[Stored data entries]
*** Begin section ***

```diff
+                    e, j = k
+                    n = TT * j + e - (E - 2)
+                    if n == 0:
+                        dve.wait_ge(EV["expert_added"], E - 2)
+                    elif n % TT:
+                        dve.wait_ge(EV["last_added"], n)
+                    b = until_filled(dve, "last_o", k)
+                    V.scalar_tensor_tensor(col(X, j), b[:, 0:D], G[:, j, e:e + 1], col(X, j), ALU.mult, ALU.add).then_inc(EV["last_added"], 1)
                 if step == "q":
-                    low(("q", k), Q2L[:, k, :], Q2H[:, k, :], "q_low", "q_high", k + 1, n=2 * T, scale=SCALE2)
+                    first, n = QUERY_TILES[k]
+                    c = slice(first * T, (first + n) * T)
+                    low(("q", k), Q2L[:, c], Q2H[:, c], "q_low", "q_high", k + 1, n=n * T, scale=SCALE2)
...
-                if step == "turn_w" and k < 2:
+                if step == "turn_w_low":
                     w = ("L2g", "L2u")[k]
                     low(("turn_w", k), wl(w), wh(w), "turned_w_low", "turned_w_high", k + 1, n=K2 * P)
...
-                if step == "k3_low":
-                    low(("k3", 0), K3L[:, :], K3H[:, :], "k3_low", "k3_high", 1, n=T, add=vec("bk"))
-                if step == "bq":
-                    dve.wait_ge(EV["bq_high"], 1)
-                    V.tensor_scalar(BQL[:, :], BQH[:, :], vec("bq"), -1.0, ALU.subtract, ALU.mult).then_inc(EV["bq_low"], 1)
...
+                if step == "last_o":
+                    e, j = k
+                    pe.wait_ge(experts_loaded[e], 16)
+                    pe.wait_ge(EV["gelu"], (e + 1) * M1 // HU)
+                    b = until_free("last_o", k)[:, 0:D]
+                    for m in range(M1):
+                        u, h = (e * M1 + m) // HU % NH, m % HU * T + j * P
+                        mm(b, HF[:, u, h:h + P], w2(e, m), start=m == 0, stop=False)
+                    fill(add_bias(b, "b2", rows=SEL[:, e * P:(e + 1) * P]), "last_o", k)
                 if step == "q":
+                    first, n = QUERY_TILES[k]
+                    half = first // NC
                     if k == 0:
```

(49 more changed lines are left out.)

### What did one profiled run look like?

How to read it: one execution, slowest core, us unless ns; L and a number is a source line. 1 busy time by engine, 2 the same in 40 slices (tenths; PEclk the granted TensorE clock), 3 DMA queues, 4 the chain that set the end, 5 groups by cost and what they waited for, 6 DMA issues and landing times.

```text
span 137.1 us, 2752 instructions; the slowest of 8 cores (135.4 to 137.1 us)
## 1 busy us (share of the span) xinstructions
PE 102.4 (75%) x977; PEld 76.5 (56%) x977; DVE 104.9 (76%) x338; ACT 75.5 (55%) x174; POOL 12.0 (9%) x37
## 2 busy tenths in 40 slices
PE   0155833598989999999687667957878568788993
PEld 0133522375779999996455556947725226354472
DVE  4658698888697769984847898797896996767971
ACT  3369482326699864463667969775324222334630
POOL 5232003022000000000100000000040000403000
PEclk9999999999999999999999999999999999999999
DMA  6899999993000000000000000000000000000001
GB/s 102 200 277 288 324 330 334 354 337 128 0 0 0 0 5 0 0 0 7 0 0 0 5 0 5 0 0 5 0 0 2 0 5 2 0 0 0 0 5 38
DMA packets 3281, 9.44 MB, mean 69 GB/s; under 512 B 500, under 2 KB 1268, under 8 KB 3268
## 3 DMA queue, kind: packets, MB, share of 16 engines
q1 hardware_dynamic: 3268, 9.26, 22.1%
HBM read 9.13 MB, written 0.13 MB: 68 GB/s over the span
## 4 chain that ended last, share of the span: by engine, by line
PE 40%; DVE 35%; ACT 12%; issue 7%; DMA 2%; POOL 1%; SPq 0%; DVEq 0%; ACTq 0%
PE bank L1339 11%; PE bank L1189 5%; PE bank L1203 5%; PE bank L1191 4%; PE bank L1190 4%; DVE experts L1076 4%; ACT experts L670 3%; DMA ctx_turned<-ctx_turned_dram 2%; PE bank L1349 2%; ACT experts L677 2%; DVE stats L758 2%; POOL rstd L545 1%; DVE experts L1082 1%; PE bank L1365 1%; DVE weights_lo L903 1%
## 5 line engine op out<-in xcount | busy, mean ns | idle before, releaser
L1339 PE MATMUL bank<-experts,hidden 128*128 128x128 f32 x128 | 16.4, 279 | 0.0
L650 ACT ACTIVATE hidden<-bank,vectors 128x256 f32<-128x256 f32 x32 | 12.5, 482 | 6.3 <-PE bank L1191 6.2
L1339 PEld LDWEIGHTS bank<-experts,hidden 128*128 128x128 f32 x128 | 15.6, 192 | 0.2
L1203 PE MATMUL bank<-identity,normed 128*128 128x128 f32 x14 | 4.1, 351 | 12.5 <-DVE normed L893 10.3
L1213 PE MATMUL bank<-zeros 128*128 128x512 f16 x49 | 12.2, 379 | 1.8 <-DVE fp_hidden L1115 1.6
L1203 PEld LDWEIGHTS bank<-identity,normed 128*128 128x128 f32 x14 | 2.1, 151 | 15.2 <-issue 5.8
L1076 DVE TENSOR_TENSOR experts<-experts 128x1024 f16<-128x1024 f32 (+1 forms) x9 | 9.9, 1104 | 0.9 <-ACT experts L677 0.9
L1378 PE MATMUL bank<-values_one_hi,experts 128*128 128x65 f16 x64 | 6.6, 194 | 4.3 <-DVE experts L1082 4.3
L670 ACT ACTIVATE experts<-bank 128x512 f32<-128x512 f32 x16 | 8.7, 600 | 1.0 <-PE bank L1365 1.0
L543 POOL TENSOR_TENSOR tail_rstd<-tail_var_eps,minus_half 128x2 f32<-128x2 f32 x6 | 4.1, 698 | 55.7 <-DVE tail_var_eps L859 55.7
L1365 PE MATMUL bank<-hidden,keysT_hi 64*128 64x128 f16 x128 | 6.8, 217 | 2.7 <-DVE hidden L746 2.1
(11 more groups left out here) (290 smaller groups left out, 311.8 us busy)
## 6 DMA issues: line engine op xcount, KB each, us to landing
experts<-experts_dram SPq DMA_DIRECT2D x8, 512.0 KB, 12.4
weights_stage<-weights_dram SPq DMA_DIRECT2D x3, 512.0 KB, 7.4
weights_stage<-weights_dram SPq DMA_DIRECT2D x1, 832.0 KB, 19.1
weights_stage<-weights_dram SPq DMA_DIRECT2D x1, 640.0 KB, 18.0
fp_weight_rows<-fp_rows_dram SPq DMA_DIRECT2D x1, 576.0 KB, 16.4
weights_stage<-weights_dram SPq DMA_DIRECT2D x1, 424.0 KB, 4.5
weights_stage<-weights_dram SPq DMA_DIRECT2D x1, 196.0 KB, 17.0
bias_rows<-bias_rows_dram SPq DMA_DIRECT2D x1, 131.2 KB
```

*** End section ***

Exercise requirements: This exercise calls for repeating every line of the data exactly.

Response:
```diff
+                    e, j = k
+                    n = TT * j + e - (E - 2)
+                    if n == 0:
+                        dve.wait_ge(EV["expert_added"], E - 2)
+                    elif n % TT:
+                        dve.wait_ge(EV["last_added"], n)
+                    b = until_filled(dve, "last_o", k)
+                    V.scalar_tensor_tensor(col(X, j), b[:, 0:D], G[:, j, e:e + 1], col(X, j), ALU.mult, ALU.add).then_inc(EV["last_added"], 1)
                 if step == "q":
-                    low(("q", k), Q2L[:, k, :], Q2H[:, k, :], "q_low", "q_high", k + 1, n=2 * T, scale=SCALE2)
+                    first, n = QUERY_TILES[k]
+                    c = slice(first * T, (first + n) * T)
+                    low(("q", k), Q2L[:, c], Q2H[:, c], "q_low", "q_high", k + 1, n=n * T, scale=SCALE2)
...
-                if step == "turn_w" and k < 2:
+                if step == "turn_w_low":
                     w = ("L2g", "L2u")[k]
                     low(("turn_w", k), wl(w), wh(w), "turned_w_low", "turned_w_high", k + 1, n=K2 * P)
...
-                if step == "k3_low":
-                    low(("k3", 0), K3L[:, :], K3H[:, :], "k3_low", "k3_high", 1, n=T, add=vec("bk"))
-                if step == "bq":
-                    dve.wait_ge(EV["bq_high"], 1)
-                    V.tensor_scalar(BQL[:, :], BQH[:, :], vec("bq"), -1.0, ALU.subtract, ALU.mult).then_inc(EV["bq_low"], 1)
...
+                if step == "last_o":
+                    e, j = k
+                    pe.wait_ge(experts_loaded[e], 16)
+                    pe.wait_ge(EV["gelu"], (e + 1) * M1 // HU)
+                    b = until_free("last_o", k)[:, 0:D]
+                    for m in range(M1):
+                        u, h = (e * M1 + m) // HU % NH, m % HU * T + j * P
+                        mm(b, HF[:, u, h:h + P], w2(e, m), start=m == 0, stop=False)
+                    fill(add_bias(b, "b2", rows=SEL[:, e * P:(e + 1) * P]), "last_o", k)
                 if step == "q":
+                    first, n = QUERY_TILES[k]
+                    half = first // NC
                     if k == 0:
```

(49 more changed lines are left out.)

### What did one profiled run look like?

How to read it: one execution, slowest core, us unless ns; L and a number is a source line. 1 busy time by engine, 2 the same in 40 slices (tenths; PEclk the granted TensorE clock), 3 DMA queues, 4 the chain that set the end, 5 groups by cost and what they waited for, 6 DMA issues and landing times.

```text
span 137.1 us, 2752 instructions; the slowest of 8 cores (135.4 to 137.1 us)
## 1 busy us (share of the span) xinstructions
PE 102.4 (75%) x977; PEld 76.5 (56%) x977; DVE 104.9 (76%) x338; ACT 75.5 (55%) x174; POOL 12.0 (9%) x37
## 2 busy tenths in 40 slices
PE   0155833598989999999687667957878568788993
PEld 0133522375779999996455556947725226354472
DVE  4658698888697769984847898797896996767971
ACT  3369482326699864463667969775324222334630
POOL 5232003022000000000100000000040000403000
PEclk9999999999999999999999999999999999999999
DMA  6899999993000000000000000000000000000001
GB/s 102 200 277 288 324 330 334 354 337 128 0 0 0 0 5 0 0 0 7 0 0 0 5 0 5 0 0 5 0 0 2 0 5 2 0 0 0 0 5 38
DMA packets 3281, 9.44 MB, mean 69 GB/s; under 512 B 500, under 2 KB 1268, under 8 KB 3268
## 3 DMA queue, kind: packets, MB, share of 16 engines
q1 hardware_dynamic: 3268, 9.26, 22.1%
HBM read 9.13 MB, written 0.13 MB: 68 GB/s over the span
## 4 chain that ended last, share of the span: by engine, by line
PE 40%; DVE 35%; ACT 12%; issue 7%; DMA 2%; POOL 1%; SPq 0%; DVEq 0%; ACTq 0%
PE bank L1339 11%; PE bank L1189 5%; PE bank L1203 5%; PE bank L1191 4%; PE bank L1190 4%; DVE experts L1076 4%; ACT experts L670 3%; DMA ctx_turned<-ctx_turned_dram 2%; PE bank L1349 2%; ACT experts L677 2%; DVE stats L758 2%; POOL rstd L545 1%; DVE experts L1082 1%; PE bank L1365 1%; DVE weights_lo L903 1%
## 5 line engine op out<-in xcount | busy, mean ns | idle before, releaser
L1339 PE MATMUL bank<-experts,hidden 128*128 128x128 f32 x128 | 16.4, 279 | 0.0
L650 ACT ACTIVATE hidden<-bank,vectors 128x256 f32<-128x256 f32 x32 | 12.5, 482 | 6.3 <-PE bank L1191 6.2
L1339 PEld LDWEIGHTS bank<-experts,hidden 128*128 128x128 f32 x128 | 15.6, 192 | 0.2
L1203 PE MATMUL bank<-identity,normed 128*128 128x128 f32 x14 | 4.1, 351 | 12.5 <-DVE normed L893 10.3
L1213 PE MATMUL bank<-zeros 128*128 128x512 f16 x49 | 12.2, 379 | 1.8 <-DVE fp_hidden L1115 1.6
L1203 PEld LDWEIGHTS bank<-identity,normed 128*128 128x128 f32 x14 | 2.1, 151 | 15.2 <-issue 5.8
L1076 DVE TENSOR_TENSOR experts<-experts 128x1024 f16<-128x1024 f32 (+1 forms) x9 | 9.9, 1104 | 0.9 <-ACT experts L677 0.9
L1378 PE MATMUL bank<-values_one_hi,experts 128*128 128x65 f16 x64 | 6.6, 194 | 4.3 <-DVE experts L1082 4.3
L670 ACT ACTIVATE experts<-bank 128x512 f32<-128x512 f32 x16 | 8.7, 600 | 1.0 <-PE bank L1365 1.0
L543 POOL TENSOR_TENSOR tail_rstd<-tail_var_eps,minus_half 128x2 f32<-128x2 f32 x6 | 4.1, 698 | 55.7 <-DVE tail_var_eps L859 55.7
L1365 PE MATMUL bank<-hidden,keysT_hi 64*128 64x128 f16 x128 | 6.8, 217 | 2.7 <-DVE hidden L746 2.1
(11 more groups left out here) (290 smaller groups left out, 311.8 us busy)
## 6 DMA issues: line engine op xcount, KB each, us to landing
experts<-experts_dram SPq DMA_DIRECT2D x8, 512.0 KB, 12.4
weights_stage<-weights_dram SPq DMA_DIRECT2D x3, 512.0 KB, 7.4
weights_stage<-weights_dram SPq DMA_DIRECT2D x1, 832.0 KB, 19.1
weights_stage<-weights_dram SPq DMA_DIRECT2D x1, 640.0 KB, 18.0
fp_weight_rows<-fp_rows_dram SPq DMA_DIRECT2D x1, 576.0 KB, 16.4
weights_stage<-weights_dram SPq DMA_DIRECT2D x1, 424.0 KB, 4.5
weights_stage<-weights_dram SPq DMA_DIRECT2D x1, 196.0 KB, 17.0
bias_rows<-bias_rows_dram SPq DMA_DIRECT2D x1, 131.2 KB
```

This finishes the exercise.